This sauce is so easy to make and great on almost anything! Burgers, eggs, polenta, pizza, sandwiches . . . the possibilities go on. I first discovered piquillo peppers while visiting Spain a few years back. They are a small red sweet pepper grown throughout Northern Spain. The name means ‘little beak’ and refers to their small pointed shape. In Spain, they’re roasted over embers and deseeded and peeled by hand before being jarred and sold. I found them in various dishes, most often stuffed with things like meat, seafood, or cheeses. They have a pleasant, sweet, red pepper bite without being spicy.

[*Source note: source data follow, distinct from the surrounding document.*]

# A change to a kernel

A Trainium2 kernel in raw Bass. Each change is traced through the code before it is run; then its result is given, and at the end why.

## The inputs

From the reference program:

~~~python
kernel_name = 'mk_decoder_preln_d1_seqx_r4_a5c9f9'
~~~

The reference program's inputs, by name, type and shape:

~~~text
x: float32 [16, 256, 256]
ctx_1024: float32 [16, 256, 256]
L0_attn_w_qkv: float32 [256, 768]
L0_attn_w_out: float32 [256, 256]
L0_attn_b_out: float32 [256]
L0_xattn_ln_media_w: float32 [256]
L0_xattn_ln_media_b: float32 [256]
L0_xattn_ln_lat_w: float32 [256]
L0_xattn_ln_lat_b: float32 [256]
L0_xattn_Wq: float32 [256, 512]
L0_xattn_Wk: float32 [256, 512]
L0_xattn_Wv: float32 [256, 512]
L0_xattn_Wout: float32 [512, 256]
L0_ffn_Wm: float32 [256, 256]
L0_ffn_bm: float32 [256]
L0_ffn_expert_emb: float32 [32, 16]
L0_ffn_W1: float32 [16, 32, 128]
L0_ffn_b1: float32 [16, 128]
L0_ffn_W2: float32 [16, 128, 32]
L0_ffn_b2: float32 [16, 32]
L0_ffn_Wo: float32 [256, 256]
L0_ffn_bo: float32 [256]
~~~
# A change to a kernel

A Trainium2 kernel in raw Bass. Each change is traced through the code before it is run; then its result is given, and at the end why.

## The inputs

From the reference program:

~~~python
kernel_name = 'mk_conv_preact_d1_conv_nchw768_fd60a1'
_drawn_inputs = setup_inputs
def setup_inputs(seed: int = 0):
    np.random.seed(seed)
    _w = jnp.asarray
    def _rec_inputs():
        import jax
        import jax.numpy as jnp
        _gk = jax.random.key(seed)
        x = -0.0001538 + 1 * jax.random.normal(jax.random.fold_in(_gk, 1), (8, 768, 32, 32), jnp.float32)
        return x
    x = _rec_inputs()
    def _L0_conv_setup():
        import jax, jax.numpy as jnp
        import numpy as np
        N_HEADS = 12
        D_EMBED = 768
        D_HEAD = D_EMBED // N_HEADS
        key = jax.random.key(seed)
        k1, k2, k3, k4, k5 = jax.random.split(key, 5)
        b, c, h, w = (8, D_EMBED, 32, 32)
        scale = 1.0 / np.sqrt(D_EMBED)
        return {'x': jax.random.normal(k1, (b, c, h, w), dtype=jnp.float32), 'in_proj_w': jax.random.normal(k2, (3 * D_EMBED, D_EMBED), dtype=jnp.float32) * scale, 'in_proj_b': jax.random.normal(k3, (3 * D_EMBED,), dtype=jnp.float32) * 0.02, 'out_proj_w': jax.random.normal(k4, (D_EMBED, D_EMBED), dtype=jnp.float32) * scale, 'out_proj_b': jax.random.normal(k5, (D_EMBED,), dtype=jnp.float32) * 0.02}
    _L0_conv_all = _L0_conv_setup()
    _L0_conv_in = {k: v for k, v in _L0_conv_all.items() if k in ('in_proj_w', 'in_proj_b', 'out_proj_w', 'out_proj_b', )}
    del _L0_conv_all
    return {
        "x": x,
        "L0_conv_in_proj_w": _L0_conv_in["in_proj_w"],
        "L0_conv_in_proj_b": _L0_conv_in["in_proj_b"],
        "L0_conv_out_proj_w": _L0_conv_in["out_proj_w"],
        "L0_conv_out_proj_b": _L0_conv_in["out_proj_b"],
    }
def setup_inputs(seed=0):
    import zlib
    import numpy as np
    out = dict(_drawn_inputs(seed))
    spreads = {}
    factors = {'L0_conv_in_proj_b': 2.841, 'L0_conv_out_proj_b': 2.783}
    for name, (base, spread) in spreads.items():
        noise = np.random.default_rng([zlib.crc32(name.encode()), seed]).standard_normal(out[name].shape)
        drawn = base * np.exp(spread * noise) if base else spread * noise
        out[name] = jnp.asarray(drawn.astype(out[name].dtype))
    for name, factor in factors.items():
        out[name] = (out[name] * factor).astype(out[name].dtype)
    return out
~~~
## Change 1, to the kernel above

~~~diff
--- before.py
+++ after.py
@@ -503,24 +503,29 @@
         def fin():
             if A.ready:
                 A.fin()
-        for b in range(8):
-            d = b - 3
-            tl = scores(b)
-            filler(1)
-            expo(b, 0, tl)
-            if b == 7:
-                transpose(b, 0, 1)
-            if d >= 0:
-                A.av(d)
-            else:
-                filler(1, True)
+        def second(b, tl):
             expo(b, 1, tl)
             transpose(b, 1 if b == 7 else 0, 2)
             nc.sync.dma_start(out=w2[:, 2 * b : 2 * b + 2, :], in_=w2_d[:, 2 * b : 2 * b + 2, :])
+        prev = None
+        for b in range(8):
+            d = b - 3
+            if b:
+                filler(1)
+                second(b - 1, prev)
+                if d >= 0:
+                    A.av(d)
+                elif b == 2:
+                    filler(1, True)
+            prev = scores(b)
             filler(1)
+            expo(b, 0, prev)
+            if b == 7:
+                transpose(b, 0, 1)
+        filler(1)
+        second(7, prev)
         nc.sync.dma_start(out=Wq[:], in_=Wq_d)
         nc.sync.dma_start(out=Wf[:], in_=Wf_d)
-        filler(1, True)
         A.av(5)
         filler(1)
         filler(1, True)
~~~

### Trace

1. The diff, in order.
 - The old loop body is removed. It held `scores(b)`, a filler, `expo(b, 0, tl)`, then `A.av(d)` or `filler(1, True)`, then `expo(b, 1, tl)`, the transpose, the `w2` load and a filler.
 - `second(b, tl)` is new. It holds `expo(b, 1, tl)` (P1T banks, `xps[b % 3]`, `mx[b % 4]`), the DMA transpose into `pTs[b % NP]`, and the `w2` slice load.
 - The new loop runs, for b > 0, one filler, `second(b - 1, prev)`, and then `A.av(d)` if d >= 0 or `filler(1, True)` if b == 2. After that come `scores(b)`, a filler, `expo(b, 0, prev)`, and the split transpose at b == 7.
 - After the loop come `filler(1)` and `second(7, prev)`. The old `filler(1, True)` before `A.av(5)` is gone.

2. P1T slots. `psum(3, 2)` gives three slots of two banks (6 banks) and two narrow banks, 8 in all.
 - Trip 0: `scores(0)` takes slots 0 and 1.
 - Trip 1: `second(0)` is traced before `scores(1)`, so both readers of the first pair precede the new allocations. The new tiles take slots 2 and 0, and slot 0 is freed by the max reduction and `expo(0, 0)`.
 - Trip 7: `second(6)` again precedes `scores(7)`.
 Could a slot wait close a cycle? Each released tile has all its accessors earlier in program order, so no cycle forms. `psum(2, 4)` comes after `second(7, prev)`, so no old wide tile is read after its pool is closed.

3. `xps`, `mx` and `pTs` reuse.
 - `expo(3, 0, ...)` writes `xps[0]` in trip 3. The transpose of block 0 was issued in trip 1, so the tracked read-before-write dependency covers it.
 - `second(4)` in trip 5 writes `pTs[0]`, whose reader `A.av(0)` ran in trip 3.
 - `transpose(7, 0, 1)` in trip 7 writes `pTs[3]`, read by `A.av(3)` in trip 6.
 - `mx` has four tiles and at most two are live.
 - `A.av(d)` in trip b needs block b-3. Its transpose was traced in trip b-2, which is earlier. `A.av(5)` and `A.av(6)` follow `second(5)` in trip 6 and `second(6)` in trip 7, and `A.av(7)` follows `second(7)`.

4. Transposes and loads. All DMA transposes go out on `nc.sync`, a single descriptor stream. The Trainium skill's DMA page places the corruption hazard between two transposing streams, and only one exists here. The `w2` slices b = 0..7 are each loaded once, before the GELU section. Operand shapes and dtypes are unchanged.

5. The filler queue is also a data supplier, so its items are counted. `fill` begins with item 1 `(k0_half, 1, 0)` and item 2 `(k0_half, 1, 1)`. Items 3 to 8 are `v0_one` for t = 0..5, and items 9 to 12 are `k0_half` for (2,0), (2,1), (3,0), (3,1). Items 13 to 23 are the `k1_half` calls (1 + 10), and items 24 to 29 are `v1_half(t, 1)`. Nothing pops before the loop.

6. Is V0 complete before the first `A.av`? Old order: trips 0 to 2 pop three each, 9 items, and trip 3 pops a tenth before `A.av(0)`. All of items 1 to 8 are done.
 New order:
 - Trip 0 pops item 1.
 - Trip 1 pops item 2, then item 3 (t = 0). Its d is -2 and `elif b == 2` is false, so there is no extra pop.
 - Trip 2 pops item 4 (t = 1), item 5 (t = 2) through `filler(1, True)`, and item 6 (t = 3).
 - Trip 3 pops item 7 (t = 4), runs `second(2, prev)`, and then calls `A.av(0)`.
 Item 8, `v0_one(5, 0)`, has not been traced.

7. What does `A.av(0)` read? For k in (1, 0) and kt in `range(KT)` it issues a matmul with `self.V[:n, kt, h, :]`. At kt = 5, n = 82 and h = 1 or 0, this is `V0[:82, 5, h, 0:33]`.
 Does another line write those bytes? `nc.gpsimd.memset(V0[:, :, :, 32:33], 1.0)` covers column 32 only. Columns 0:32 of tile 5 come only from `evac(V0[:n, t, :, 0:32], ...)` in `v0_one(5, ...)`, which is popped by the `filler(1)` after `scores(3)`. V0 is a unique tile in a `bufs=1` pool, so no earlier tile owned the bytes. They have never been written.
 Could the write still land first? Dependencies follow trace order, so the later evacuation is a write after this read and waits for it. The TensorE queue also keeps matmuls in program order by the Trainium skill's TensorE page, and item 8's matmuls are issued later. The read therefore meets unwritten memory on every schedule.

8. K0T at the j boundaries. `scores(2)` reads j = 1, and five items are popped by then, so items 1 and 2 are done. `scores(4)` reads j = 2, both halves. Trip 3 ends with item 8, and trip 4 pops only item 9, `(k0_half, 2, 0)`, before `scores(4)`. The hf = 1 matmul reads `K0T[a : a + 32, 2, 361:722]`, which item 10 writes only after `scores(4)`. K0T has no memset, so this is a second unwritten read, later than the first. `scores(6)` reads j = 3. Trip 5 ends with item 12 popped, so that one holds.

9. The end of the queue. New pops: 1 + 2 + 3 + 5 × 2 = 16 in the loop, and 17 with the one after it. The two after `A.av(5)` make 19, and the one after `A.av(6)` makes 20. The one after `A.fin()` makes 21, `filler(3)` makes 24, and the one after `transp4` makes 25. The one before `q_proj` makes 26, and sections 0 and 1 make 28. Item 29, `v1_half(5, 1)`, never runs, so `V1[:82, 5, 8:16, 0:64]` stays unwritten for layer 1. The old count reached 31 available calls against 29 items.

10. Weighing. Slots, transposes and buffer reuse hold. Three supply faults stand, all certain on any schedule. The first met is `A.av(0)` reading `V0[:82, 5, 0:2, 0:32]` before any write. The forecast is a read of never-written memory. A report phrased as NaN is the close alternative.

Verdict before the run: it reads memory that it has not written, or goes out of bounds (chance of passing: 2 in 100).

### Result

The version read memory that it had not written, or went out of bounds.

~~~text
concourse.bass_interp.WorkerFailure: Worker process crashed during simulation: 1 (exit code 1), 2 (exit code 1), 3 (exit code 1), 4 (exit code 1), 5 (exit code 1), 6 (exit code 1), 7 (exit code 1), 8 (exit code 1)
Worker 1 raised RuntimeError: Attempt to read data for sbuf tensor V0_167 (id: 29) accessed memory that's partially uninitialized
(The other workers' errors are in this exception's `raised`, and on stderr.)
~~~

You can find them here imported from Spain and Italy jarred in water. Be sure to drain the water off before using them. If you can’t find jarred piquillos, feel free to use jarred roasted red bell peppers, or bell peppers that you roast, peel, and de-seed on your own.
Piquillo Pepper Sauce
- 1 cup roasted piquillo peppers (1 10-ounce jar in liquid)
- 1 clove garlic
- 1 small shallot
- 2.5 tablespoons extra virgin olive oil
- 3.5 tablespoons red wine vinegar
- 1/2 teaspoon salt
- food processor or blender
Drain the piquillo peppers, and rinse them briefly under water. Pat them dry. Peel and roughly chop the garlic and shallot. No need to be precise here – you’re just going to puree them.
Combine everything in a food processor and puree until smooth.
Serve immediately or keep refrigerated until ready to use.